High-Tech Hospital Of The Future?
from the it's-about-time dept
Last year we wrote about the idea of computerizing hospital records and getting rid of all the paper. The big concern that everyone seemed to have was about privacy. However, as someone pointed out in that article, with paper records anyone in the hospital can probably just pick them up and read them (especially if you’re wearing a white coat). That sentiment is echoed in this new article about how the Indiana Heart Hospital has ditched the paper trail and gone digital. They’ve found the advantages to computerizing everything to be extensive. For example, any time a prescription is written, the computer checks for possible conflicts/allergies and immediately alerts the doctor. Someone in this article also makes the point about privacy saying, “we have an audit trail so that anyone who ever looks at your chart, we can tell who it was and when it was. Whereas with a paper chart, anybody can look at it and we’d never know who it was.” Of course, the big difference between digital records and paper records, though, is that the digital records can be duplicated and seen anywhere. The paper records work on a “security by obscurity” method since there are only a few localized copies.

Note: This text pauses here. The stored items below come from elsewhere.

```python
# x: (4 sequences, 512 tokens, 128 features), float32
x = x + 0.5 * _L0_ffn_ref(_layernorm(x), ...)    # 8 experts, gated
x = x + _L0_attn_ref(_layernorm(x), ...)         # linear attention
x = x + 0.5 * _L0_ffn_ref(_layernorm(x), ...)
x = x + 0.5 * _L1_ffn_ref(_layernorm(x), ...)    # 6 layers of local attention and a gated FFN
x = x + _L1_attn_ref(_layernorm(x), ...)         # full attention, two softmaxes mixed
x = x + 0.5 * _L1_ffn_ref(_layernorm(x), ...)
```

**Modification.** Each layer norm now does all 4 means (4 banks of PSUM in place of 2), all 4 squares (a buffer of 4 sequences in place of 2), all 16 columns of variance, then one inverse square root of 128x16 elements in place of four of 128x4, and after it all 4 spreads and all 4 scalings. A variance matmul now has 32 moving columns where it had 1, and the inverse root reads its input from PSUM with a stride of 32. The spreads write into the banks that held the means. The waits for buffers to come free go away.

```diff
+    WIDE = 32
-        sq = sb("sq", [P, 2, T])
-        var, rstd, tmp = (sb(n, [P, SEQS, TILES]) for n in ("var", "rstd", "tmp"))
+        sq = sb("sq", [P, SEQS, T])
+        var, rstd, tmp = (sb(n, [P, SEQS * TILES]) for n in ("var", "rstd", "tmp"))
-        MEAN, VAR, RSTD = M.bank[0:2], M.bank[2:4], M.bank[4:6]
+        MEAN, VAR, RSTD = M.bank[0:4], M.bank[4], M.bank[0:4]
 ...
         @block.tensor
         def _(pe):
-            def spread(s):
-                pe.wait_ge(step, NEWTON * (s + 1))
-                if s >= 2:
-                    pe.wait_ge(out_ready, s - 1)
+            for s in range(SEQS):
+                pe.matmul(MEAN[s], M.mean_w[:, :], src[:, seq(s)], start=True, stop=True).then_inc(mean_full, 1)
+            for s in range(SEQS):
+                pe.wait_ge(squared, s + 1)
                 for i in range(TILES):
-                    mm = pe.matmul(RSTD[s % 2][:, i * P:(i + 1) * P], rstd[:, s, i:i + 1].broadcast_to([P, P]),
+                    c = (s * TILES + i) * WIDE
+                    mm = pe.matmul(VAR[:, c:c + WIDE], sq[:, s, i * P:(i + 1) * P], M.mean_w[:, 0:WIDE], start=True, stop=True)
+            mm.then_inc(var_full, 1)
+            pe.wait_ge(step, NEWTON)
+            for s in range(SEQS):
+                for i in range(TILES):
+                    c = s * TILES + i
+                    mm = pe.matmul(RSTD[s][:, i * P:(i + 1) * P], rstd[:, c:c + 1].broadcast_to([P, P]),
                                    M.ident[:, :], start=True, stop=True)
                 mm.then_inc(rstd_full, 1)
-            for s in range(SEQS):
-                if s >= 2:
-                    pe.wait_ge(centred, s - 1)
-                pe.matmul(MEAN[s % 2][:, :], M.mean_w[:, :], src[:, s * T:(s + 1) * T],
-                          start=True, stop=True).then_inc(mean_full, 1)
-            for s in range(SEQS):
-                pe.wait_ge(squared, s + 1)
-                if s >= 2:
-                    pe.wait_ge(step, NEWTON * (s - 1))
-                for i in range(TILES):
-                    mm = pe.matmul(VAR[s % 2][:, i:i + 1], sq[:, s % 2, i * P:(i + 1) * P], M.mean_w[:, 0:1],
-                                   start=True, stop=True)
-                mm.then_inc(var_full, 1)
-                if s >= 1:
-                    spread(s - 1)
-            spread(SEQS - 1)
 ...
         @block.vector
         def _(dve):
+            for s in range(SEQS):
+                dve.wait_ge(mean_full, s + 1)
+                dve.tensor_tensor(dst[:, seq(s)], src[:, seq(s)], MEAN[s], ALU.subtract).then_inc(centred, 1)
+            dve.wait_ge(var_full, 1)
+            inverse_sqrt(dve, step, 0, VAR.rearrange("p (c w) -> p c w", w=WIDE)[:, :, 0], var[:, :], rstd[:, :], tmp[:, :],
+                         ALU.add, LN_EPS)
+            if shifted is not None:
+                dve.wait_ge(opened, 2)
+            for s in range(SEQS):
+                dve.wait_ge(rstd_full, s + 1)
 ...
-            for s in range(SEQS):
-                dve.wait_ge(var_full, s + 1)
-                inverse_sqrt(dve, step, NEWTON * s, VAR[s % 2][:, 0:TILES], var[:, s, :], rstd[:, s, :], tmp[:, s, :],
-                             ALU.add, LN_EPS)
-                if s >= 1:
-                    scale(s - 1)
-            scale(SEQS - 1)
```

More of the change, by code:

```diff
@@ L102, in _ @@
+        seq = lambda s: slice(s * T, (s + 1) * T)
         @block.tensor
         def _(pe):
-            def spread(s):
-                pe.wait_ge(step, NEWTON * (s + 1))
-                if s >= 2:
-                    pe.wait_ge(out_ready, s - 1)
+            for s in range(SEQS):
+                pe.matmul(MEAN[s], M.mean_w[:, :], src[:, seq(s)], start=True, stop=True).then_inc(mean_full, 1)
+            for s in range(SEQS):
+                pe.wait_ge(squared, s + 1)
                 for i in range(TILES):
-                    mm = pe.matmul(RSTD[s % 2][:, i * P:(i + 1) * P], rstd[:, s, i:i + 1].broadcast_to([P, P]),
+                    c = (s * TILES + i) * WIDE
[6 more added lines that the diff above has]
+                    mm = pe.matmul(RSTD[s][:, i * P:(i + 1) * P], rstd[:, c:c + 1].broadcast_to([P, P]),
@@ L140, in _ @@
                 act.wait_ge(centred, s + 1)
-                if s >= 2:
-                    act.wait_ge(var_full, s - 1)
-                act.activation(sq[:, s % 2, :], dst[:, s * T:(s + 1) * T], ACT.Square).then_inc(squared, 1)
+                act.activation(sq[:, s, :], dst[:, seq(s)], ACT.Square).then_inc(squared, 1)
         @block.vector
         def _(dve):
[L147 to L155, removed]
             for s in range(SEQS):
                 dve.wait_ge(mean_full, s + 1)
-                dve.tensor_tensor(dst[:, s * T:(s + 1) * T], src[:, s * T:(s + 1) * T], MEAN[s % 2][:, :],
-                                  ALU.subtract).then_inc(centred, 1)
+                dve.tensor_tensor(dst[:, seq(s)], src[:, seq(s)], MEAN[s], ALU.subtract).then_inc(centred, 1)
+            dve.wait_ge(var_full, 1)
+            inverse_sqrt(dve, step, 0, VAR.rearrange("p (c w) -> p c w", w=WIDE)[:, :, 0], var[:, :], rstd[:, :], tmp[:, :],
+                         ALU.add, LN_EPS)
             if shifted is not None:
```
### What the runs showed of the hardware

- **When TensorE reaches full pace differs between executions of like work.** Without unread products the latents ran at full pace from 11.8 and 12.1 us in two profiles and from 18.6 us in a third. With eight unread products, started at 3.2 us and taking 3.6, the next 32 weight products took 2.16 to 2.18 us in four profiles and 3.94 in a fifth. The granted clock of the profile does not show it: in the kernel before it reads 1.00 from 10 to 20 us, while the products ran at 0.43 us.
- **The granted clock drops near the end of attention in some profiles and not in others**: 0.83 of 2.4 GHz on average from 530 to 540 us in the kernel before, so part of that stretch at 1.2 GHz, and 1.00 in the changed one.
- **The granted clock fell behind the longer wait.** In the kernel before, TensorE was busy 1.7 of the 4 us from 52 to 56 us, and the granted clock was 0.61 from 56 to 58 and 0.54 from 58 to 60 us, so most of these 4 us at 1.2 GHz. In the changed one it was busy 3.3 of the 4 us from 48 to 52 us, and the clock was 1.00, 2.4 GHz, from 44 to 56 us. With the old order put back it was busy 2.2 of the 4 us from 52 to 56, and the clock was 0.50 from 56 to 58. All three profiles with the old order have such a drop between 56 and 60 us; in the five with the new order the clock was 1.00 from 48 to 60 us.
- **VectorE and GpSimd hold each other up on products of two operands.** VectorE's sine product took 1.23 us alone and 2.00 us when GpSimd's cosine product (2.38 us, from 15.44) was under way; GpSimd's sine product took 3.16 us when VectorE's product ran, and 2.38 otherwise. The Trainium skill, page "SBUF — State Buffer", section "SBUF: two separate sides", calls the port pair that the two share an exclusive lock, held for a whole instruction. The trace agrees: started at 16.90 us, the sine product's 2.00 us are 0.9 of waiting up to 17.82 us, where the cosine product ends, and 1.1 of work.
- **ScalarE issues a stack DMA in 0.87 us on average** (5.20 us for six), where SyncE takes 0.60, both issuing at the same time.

Comments on “High-Tech Hospital Of The Future?”
New set of problems
1. Do they back their data up? Stanford University Hospital once spent millions on an IT system from Cemax, but never thought to back their data up. When the server crashed, all records were lost forever, so the hospital dismantled their IT system. This scenario has happened at quite a few other (famous) hospitals where the doctors and MBA’s who run the hospital had no idea how computers work. A French hospital stored their server in a 14th-century dungeon, where rats ate it up. Hospitals are typically loathe to hire their own IT staff, or if they are hired, their needs are ignored — “those guys just want money”.
2. The fat fingering problem — a doctor, nurse, or other technician may check the wrong box on the digital clipboard without realizing it, leading to serious errors.
3. Misleading menus, faulty software logic — this could happen as a result of programmer incompetence, or even politically based confusion within the hospital for the appropriate protocol.